Ngui noted the Irish model, where public hospitals replace equipment every two years, opened an opportunity for Mater Nairobi to secure high-value technology that will immediately improve diagnostics, surgical care and patient outcomes while reducing capital expenditure burdens.
Medical Director and Director of Strategy Kevin Rombosia described the shipment as a major boost to the hospital's universal healthcare ambitions, particularly in diagnostics and intervention.

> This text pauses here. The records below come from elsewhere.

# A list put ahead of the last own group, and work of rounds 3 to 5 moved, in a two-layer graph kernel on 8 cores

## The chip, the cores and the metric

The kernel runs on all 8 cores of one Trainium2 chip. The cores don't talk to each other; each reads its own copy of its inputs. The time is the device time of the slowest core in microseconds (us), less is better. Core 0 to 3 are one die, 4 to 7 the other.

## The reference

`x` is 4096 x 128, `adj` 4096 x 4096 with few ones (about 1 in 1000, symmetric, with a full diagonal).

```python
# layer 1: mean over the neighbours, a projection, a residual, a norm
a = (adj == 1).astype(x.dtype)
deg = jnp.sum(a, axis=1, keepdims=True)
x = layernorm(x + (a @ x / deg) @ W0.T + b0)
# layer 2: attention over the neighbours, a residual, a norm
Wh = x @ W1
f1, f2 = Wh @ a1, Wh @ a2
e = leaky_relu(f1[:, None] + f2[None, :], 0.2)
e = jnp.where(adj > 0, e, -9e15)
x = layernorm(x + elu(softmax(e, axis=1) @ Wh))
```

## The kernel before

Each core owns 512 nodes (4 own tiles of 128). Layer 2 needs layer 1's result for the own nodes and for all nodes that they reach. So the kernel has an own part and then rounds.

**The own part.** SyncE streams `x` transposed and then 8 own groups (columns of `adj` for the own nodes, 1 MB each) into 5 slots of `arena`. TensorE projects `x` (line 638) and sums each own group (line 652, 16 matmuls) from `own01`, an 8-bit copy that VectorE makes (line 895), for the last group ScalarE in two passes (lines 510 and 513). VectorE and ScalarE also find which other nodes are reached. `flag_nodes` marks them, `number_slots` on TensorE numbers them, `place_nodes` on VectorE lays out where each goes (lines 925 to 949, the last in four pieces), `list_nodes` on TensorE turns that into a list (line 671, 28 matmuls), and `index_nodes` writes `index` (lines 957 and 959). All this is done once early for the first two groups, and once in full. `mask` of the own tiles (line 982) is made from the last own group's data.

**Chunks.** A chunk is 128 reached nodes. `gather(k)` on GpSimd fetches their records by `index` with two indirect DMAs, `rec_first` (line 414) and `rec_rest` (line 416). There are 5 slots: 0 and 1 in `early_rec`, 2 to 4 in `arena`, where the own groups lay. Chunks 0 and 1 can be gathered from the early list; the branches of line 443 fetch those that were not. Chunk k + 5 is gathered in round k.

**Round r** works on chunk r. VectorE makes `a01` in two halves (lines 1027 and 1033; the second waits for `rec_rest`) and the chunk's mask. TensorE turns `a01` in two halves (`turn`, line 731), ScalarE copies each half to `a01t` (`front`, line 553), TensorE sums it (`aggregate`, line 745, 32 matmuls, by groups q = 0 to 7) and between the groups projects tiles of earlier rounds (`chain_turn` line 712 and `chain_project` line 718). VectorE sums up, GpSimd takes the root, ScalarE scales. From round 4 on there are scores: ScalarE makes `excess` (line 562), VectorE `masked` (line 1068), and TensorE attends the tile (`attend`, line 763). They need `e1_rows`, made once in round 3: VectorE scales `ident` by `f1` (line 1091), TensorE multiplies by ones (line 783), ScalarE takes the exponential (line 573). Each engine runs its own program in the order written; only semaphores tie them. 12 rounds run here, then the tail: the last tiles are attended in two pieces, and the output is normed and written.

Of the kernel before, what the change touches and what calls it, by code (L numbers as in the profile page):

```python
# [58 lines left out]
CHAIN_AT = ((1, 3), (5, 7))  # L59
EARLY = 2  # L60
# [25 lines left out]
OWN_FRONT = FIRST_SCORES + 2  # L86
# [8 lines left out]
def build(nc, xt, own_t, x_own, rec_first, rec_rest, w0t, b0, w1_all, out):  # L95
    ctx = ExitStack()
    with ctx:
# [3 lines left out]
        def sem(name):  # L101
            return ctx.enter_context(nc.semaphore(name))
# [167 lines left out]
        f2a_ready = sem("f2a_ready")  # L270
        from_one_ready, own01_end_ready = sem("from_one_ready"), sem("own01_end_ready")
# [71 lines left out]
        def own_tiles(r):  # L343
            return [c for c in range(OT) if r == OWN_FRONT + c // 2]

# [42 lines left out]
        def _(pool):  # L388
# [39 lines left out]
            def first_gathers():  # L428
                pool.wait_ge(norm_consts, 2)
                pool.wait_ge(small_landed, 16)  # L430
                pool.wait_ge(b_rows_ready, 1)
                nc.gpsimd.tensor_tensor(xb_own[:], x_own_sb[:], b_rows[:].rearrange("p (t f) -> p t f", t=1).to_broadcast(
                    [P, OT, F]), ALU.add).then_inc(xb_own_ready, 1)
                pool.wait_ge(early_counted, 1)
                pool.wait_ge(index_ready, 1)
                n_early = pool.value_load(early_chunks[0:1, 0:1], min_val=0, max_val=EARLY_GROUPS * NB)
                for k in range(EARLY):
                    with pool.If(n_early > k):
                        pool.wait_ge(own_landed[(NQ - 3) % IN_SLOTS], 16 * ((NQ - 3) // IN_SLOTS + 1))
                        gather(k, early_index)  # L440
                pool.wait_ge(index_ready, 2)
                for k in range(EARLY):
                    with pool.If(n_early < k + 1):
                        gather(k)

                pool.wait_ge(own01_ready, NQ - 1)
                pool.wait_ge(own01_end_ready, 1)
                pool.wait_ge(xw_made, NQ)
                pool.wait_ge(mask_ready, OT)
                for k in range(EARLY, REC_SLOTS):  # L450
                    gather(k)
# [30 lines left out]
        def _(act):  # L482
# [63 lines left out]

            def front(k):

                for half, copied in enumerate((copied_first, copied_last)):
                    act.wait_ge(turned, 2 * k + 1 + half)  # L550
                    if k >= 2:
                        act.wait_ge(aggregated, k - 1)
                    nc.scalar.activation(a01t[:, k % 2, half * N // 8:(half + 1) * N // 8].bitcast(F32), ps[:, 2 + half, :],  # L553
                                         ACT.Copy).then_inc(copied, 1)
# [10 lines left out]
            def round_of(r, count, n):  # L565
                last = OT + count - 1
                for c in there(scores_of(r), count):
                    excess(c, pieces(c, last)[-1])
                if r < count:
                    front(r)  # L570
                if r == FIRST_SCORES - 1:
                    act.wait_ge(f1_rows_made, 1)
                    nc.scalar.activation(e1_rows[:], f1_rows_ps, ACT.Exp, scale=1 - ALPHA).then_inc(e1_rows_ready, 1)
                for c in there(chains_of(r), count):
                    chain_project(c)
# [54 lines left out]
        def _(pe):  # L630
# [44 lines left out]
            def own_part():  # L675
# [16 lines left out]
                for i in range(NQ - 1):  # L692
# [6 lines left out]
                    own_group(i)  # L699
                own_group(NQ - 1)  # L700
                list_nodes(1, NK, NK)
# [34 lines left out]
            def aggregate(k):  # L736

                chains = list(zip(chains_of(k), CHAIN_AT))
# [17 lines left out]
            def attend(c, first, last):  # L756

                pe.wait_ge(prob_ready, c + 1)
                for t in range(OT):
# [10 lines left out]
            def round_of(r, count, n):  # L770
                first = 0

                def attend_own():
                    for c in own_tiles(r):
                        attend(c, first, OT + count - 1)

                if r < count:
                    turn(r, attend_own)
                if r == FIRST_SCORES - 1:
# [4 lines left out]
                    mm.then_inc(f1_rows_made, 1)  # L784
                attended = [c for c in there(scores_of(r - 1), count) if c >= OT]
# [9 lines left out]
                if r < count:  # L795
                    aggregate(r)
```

"One important ingredient is to have the right health care products and technologies, that's why today we are having this donation of 163 medical equipment worth 100 million Kenyan shillings," said Rombosia.
The equipment includes theatre operating beds, echo machines, ultrasound devices, imaging systems and critical care monitors targeting oncology, radiology, cardiology and patient experience services.
Ambassador Ingoldsby said the partnership goes beyond equipment to include skills exchange, medical training, education and people-to-people links, strengthening both Kenya-Ireland healthcare ties and Mater Nairobi's institutional evolution.
"And with the strategic partnership and the transfer of knowledge, it's about sharing learnings both ways, that the Kenyan team can learn from the Irish medical experts, but at the same time that also our experts in Ireland can learn from the Kenyan teams and what they're seeing here in healthcare outcomes."